Kirk's mouth was a tight, thin line. "She certainly didn't touch Komal."

"Sorel has also verified that he witnessed nothing untoward in the meld, Dr. McCoy."

"Aren't you one of the people saying Sorel's involved in killing these people? What good is his word now?"

"I am one of those people, Doctor, despite my personal connection with him, and I take the possibility of Sorel's guilt into consideration. However, we have no need for argument. Healer T'Juri has voluntarily removed herself from the medical team and offered herself for investigation."

"Dammit, Spock, why didn't you say so right away! I swear, sometimes I'd love to--" McCoy rubbed his hands over his face and then into his hair. "Never mind. That's not going to get us anywhere." Except to get rid of the worst bile choking his system. "All right, what do we do now?"
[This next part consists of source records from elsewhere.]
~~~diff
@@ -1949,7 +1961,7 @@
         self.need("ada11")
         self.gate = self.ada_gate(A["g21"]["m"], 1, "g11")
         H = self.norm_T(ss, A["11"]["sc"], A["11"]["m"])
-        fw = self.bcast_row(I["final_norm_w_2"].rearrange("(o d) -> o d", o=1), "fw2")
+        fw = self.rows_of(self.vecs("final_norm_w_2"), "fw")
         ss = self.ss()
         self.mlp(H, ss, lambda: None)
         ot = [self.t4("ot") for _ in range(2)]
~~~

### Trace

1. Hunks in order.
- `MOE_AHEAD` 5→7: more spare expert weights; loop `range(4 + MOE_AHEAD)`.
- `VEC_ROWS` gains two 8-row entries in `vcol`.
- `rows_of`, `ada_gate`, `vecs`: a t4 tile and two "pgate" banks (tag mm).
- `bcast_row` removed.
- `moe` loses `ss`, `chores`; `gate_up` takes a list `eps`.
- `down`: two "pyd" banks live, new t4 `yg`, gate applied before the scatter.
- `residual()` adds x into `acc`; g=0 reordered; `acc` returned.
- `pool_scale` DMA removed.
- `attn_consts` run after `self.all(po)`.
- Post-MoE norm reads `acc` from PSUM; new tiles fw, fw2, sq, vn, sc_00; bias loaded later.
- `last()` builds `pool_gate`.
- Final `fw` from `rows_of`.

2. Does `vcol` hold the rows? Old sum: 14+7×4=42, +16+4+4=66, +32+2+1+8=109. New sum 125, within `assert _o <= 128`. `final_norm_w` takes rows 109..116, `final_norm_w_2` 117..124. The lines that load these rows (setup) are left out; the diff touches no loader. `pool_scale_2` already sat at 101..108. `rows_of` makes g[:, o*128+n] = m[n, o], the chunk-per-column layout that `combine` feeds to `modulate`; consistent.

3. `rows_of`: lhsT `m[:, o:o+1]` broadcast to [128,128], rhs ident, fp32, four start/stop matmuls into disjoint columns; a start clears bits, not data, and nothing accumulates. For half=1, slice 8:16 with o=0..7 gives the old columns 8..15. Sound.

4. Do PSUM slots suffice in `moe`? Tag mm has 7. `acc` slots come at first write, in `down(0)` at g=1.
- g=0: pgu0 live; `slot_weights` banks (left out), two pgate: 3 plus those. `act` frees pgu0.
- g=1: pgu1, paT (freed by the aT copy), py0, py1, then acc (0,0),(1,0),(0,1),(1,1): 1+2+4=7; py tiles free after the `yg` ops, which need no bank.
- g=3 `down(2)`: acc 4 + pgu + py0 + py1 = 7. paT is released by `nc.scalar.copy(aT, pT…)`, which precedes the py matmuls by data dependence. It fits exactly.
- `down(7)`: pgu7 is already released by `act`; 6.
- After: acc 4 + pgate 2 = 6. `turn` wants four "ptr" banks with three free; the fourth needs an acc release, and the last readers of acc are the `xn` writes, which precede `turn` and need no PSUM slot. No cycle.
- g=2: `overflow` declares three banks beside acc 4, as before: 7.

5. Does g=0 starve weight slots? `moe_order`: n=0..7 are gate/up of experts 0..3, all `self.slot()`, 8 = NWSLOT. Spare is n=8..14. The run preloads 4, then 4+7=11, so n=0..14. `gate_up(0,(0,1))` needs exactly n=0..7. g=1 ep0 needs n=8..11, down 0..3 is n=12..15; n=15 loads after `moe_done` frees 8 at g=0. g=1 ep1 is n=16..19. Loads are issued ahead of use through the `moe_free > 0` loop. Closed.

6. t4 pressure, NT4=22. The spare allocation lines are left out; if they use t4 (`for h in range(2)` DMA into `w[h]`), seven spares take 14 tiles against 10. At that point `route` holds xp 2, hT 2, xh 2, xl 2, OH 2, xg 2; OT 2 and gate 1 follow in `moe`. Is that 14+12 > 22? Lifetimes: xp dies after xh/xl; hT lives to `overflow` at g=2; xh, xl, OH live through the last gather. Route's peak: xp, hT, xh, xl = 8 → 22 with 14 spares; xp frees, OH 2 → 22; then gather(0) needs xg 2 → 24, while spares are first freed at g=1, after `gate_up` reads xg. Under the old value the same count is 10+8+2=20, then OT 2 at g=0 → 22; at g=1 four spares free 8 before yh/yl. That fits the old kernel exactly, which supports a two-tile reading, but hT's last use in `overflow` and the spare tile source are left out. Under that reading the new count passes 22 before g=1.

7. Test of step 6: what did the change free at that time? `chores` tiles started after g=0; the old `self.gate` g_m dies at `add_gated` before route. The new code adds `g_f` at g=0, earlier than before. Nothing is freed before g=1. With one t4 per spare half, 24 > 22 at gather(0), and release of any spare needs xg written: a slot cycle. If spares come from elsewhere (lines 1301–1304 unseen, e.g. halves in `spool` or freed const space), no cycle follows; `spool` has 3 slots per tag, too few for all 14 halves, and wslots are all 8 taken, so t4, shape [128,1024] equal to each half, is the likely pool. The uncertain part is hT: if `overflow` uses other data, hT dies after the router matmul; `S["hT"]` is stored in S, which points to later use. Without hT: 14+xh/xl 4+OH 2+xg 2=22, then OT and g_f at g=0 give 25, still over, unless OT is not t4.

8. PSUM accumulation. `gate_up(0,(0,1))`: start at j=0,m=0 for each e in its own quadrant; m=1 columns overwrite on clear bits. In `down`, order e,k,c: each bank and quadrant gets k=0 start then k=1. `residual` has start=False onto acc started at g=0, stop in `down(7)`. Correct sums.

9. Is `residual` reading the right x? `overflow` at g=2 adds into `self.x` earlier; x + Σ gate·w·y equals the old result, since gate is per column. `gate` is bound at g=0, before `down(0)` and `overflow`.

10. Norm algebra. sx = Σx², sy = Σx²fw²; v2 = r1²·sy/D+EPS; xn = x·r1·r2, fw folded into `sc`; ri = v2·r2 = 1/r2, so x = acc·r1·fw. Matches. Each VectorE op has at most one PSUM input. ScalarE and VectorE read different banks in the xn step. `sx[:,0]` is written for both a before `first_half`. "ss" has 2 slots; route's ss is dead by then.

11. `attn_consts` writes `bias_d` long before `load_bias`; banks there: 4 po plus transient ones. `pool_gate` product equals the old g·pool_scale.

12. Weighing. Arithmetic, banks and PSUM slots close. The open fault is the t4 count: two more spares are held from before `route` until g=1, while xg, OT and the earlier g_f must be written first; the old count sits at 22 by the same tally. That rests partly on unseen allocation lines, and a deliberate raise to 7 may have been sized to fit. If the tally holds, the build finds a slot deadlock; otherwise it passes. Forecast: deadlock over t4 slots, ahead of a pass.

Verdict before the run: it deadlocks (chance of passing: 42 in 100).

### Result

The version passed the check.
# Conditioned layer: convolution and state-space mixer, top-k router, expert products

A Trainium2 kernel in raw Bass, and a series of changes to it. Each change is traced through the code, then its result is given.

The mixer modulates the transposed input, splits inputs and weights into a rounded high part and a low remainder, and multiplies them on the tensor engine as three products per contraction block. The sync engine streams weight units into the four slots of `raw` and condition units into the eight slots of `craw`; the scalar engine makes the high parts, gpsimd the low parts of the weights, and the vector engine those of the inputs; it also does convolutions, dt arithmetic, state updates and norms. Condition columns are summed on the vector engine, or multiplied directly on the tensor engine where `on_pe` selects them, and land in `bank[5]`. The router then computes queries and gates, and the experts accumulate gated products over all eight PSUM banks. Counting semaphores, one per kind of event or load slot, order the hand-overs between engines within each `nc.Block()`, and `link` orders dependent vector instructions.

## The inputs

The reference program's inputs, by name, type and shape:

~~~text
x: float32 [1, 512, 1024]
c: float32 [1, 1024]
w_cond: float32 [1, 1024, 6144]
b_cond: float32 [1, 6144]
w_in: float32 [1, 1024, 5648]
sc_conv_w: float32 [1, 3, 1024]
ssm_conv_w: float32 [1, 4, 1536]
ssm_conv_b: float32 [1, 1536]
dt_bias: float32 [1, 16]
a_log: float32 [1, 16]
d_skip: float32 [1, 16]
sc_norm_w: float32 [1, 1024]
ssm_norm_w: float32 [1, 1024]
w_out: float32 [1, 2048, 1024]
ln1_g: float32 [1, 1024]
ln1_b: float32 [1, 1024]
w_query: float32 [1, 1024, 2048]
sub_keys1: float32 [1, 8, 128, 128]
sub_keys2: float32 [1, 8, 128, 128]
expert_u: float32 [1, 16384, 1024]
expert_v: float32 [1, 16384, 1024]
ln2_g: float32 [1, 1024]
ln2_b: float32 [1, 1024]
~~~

Spock nodded, obviously pleased that McCoy focused on what was important. He glanced over his shoulder. "Saavik?"

She looked up from a tricorder and came forward. Realizing she was leaving, Arik jumped to his feet. Bags hung under his eyes from his thoughts, not from a lack of sleep. "I should have... I could have... something. You were right."

"Yes, I was."

"It's why you told me not to repeat your mistake." He stood with his shoulders pulled down by the gravity of not giving Komal some moment of peace at the end, even if he had only pretended to forgive her. Then he leaned in towards Saavik.

Saavik's head came back until she made herself stop the reaction, looking as stiff as he did.

What was that about? Even Spock looked askance at Arik hugging what McCoy knew to be the boundary of a Vulcan's personal space. Sure it was a little too close, but he hadn't touched her. That shouldn't be enough to make Saavik look like she had seen a ghost.

Kirk started saying something about it to her, but Spock held up a hand. Arik got his shoulders back and less sick-green in the face. "I can't sit here and mope. It doesn't do any good."

She vaulted her eyebrows. "Excellent. The Adepts will arrive in two point three five hours. You could prepare or aid in preparing the others."

He didn't smile, but it was in his eyes even his back was stiff from forcing himself not to slump. "I'll see you then." He toughened up his jaw line and if he still couldn't be called calm, he had found some strength.

She had shaken off whatever it was when she reached them. "I apologize for the delay, sirs."

"It was necessary," Spock said before anyone else could say anything. "We were discussing the latest attack and the possibility it was caused by a meld with Healer T'Juri. You investigated another possibility?"

"I have and I must disagree with the theory of the meld causing this latest attack."

Figures. What Vulcan isn't going to argue–!

McCoy told himself to knock it off, but all those empty beds and the dead faces staring out from Micar's mural... the place was haunted, even to someone who didn't believe in ghosts.

"Based on what we experienced, I speculate this is a manner of attack we have seen previously and I therefore reviewed the recordings of A'kornora's and Komal's deaths. The facts agree." She brought up a report on the system where Salok the pediatrician had helped McCoy investigate patient records in what seemed an eon ago. She stepped aside so they all could see. "Their asphyxiation lasted exactly fourteen seconds. As in all other factors of the disease, no physical cause has been found."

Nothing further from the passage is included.